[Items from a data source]
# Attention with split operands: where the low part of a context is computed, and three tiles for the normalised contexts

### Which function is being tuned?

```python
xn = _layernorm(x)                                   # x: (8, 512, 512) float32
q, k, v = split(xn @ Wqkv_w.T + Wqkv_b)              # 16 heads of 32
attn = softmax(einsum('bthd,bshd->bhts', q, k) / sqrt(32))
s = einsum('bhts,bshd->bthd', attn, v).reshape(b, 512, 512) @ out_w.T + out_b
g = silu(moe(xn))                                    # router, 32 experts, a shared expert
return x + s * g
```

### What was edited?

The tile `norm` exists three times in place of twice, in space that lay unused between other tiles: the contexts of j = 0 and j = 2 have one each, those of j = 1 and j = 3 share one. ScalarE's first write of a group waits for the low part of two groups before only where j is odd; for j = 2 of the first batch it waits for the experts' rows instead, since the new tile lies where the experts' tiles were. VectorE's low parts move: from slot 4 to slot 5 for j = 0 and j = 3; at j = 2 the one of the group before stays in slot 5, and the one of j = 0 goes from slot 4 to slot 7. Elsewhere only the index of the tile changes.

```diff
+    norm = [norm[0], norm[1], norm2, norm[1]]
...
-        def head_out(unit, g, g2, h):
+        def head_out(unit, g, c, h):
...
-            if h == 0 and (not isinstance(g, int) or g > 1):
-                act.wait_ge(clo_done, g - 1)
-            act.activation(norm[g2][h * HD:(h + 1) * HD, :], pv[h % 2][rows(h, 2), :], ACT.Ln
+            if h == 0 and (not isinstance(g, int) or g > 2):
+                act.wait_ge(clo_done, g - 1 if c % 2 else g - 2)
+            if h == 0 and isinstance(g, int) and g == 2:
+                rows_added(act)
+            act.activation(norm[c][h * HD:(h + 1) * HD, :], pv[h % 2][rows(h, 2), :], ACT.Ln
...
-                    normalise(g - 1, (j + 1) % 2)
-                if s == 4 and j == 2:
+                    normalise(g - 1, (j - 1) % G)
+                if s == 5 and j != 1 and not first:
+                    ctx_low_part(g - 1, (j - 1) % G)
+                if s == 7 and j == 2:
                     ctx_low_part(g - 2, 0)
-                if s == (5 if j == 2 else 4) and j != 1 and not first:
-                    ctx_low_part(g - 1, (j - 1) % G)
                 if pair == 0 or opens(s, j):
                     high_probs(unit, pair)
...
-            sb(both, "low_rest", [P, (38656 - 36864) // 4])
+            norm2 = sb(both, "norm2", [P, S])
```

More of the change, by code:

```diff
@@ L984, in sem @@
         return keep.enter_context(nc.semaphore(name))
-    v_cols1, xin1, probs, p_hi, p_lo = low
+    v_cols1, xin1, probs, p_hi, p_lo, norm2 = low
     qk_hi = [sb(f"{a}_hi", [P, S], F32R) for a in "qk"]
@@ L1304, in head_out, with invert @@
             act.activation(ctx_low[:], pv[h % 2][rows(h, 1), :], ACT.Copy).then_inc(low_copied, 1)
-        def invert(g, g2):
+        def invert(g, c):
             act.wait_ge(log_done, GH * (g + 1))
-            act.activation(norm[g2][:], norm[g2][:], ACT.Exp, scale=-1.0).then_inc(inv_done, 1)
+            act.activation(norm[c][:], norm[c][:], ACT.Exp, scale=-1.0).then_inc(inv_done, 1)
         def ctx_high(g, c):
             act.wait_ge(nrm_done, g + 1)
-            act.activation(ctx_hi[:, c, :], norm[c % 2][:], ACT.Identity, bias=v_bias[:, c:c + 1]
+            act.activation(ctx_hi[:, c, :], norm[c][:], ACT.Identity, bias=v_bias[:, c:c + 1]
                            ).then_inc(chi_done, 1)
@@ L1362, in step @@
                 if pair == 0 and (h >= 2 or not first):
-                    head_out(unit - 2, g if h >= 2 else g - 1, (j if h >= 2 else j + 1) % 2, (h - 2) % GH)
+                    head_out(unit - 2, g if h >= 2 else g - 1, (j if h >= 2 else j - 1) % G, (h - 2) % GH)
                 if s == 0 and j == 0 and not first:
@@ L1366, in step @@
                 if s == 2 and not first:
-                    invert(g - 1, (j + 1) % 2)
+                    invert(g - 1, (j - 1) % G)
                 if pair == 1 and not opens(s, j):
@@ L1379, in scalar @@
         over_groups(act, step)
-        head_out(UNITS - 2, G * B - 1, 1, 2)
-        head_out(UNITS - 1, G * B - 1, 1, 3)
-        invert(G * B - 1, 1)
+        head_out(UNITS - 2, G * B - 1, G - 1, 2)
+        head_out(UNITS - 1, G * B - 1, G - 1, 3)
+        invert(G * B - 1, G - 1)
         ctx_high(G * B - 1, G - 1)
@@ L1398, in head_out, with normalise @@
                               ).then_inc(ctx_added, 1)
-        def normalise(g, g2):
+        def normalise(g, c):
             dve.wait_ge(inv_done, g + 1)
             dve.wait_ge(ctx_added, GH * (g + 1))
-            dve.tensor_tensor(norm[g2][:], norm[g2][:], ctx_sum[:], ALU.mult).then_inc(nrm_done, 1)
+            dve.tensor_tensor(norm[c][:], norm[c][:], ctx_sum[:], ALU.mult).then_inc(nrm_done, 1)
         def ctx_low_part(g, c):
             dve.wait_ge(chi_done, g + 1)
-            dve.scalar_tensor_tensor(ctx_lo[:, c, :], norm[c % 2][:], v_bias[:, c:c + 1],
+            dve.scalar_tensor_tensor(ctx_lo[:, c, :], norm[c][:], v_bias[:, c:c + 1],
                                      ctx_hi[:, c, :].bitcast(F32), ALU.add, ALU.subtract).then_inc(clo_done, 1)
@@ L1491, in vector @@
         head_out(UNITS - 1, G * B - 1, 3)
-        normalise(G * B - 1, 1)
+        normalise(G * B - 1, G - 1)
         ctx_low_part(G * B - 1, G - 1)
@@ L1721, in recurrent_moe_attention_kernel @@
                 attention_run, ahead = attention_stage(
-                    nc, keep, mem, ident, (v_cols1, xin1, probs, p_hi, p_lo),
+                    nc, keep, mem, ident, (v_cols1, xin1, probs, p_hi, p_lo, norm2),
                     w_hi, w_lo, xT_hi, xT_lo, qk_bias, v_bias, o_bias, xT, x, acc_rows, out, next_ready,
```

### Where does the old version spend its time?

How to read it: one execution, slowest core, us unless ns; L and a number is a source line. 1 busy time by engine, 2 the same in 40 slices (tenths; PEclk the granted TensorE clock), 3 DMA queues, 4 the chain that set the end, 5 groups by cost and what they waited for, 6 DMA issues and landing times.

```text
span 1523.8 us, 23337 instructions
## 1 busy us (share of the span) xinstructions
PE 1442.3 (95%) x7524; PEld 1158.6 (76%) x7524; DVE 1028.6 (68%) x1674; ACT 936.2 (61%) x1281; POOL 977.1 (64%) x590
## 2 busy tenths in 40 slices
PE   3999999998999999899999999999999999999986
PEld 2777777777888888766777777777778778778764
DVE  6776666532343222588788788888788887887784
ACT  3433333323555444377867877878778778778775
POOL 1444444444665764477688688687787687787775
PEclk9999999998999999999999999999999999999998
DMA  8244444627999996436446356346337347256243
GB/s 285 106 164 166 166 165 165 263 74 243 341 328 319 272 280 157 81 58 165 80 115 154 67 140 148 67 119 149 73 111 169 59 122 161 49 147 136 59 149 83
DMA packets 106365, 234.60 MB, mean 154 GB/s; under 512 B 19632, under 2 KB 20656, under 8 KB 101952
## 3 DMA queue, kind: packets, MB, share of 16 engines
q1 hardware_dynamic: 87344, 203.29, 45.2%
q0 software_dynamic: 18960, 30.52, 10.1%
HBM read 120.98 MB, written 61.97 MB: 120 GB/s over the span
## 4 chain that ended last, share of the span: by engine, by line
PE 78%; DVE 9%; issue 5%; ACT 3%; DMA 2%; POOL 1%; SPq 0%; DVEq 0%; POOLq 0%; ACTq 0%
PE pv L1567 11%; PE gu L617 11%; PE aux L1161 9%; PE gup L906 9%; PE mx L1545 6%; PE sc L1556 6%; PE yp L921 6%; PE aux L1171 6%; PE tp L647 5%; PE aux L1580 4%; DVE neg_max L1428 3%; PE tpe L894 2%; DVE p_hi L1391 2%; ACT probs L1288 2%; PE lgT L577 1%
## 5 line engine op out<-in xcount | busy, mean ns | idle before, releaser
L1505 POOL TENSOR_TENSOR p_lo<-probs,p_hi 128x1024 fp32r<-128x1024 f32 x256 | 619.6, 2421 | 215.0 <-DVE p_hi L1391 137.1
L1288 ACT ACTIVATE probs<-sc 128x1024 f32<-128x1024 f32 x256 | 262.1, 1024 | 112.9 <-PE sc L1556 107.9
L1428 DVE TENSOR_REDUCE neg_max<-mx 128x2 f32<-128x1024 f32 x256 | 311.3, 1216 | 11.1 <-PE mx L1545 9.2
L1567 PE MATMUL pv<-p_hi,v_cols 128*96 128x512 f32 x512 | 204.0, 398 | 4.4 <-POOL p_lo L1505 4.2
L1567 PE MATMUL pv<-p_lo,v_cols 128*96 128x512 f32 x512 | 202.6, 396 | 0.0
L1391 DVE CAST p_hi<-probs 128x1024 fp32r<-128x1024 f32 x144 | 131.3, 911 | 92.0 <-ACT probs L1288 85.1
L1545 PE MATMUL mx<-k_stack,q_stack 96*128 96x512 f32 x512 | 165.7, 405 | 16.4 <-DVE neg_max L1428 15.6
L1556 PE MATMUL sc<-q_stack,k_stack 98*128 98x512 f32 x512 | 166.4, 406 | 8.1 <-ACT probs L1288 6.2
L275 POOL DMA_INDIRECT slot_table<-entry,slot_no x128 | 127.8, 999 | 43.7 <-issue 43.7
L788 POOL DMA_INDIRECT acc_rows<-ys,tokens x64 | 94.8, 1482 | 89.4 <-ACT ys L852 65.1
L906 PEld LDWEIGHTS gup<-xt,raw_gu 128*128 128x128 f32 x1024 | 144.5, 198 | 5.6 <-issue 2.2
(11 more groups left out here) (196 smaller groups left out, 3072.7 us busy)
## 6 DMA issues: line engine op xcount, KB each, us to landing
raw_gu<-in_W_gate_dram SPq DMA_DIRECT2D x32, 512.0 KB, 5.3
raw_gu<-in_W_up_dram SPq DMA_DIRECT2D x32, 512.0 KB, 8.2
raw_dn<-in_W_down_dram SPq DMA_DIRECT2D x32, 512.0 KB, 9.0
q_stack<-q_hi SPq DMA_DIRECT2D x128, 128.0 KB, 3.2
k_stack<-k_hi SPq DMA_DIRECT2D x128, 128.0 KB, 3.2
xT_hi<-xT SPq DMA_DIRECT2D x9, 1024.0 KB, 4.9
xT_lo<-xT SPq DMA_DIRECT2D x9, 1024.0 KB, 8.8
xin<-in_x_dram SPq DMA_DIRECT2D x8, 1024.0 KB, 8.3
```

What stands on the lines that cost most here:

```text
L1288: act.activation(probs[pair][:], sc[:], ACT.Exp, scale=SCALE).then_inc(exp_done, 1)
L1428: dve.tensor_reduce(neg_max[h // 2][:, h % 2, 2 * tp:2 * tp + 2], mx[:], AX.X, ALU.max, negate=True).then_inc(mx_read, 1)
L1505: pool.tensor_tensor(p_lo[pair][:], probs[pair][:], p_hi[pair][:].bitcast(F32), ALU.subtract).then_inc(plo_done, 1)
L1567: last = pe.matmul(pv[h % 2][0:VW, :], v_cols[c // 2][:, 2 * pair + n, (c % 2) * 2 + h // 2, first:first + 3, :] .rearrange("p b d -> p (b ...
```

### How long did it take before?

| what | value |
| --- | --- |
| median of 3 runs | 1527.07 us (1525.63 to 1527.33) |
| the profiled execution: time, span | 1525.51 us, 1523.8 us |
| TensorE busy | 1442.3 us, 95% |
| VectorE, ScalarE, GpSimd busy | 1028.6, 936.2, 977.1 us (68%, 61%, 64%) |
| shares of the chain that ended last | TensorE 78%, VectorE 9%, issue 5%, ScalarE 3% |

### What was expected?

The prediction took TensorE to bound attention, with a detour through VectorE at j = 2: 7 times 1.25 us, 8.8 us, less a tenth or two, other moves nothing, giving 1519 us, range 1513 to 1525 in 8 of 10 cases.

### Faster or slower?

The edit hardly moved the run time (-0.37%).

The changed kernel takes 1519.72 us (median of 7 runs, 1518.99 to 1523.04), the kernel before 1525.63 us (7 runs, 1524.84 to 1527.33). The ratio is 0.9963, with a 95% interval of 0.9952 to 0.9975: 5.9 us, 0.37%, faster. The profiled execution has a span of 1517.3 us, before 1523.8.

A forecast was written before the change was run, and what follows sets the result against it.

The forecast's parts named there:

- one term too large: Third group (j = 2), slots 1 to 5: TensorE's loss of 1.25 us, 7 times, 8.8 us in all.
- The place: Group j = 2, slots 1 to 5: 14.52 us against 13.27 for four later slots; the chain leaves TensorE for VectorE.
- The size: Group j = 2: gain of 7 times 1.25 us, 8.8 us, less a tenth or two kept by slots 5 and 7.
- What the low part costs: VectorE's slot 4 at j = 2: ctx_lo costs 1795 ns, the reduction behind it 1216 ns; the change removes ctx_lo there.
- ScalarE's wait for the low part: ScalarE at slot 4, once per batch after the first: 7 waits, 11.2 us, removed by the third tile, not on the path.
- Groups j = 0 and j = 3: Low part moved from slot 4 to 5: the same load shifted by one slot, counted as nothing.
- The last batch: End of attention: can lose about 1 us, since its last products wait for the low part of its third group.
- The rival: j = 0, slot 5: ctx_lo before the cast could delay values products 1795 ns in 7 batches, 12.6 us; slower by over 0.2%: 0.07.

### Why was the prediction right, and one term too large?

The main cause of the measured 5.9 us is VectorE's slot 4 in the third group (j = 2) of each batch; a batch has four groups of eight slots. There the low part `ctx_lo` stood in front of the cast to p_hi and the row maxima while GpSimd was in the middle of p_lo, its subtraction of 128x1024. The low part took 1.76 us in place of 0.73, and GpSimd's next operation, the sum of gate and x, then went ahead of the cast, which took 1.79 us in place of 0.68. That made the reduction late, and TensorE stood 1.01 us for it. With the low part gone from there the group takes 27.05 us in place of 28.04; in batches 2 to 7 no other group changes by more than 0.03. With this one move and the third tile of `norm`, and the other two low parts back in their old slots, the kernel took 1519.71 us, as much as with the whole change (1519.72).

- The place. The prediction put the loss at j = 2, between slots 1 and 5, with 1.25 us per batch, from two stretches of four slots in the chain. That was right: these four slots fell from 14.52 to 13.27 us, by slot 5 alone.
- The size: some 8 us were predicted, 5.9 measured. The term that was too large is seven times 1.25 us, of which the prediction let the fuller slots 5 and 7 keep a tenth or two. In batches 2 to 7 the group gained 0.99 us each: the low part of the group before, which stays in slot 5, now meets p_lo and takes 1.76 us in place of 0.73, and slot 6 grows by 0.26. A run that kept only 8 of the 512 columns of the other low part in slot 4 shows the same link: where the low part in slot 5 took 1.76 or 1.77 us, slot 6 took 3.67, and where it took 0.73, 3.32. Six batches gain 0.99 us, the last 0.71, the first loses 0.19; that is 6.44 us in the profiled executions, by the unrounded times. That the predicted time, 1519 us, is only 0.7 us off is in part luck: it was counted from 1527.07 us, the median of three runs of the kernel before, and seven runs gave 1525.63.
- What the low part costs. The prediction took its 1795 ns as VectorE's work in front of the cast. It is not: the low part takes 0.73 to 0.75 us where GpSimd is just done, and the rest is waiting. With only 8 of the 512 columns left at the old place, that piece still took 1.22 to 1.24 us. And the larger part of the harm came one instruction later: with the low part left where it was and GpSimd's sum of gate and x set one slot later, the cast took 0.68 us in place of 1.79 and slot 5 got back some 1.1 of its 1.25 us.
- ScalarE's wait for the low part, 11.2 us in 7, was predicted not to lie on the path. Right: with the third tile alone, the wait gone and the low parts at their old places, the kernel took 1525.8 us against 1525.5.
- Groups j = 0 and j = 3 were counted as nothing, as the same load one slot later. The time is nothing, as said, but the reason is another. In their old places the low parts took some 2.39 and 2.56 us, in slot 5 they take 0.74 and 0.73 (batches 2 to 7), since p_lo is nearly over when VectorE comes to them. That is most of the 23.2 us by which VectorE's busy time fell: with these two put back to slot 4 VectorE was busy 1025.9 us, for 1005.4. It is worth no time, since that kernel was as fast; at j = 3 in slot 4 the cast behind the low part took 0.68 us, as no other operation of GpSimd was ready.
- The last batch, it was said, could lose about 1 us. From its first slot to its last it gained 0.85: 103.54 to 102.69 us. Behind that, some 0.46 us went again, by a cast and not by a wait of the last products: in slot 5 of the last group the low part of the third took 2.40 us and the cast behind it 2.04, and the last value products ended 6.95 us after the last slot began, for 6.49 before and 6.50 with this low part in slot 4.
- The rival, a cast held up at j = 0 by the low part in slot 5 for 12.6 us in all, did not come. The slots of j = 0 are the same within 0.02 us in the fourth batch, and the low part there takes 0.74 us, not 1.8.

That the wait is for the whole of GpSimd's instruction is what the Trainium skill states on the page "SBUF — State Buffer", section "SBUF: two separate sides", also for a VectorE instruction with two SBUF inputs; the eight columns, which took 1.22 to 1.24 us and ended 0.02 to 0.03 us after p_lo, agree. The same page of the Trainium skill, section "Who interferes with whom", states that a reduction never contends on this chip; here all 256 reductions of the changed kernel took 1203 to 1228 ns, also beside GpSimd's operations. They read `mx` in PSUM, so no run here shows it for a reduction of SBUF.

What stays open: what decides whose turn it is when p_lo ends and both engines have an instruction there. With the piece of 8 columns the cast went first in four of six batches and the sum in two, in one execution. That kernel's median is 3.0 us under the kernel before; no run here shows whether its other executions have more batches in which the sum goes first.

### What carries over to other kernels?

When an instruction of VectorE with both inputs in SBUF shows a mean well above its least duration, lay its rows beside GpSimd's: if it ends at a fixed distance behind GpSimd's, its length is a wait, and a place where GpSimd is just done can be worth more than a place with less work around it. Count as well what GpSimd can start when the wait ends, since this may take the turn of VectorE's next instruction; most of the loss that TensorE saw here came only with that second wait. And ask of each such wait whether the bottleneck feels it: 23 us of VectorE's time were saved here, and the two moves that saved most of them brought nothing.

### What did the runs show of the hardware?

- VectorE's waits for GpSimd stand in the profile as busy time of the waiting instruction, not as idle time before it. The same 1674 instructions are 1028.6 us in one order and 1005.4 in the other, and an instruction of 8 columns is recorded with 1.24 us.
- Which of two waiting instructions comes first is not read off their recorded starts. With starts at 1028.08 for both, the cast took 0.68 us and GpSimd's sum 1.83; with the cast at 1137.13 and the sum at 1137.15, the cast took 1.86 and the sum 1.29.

▶ _BRIEF_: Looking at the records above, which lines contain "return"? Copy those lines.

▶ _RESPONSE TO THE EXERCISE_:
return x + s * g
         return keep.enter_context(nc.semaphore(name))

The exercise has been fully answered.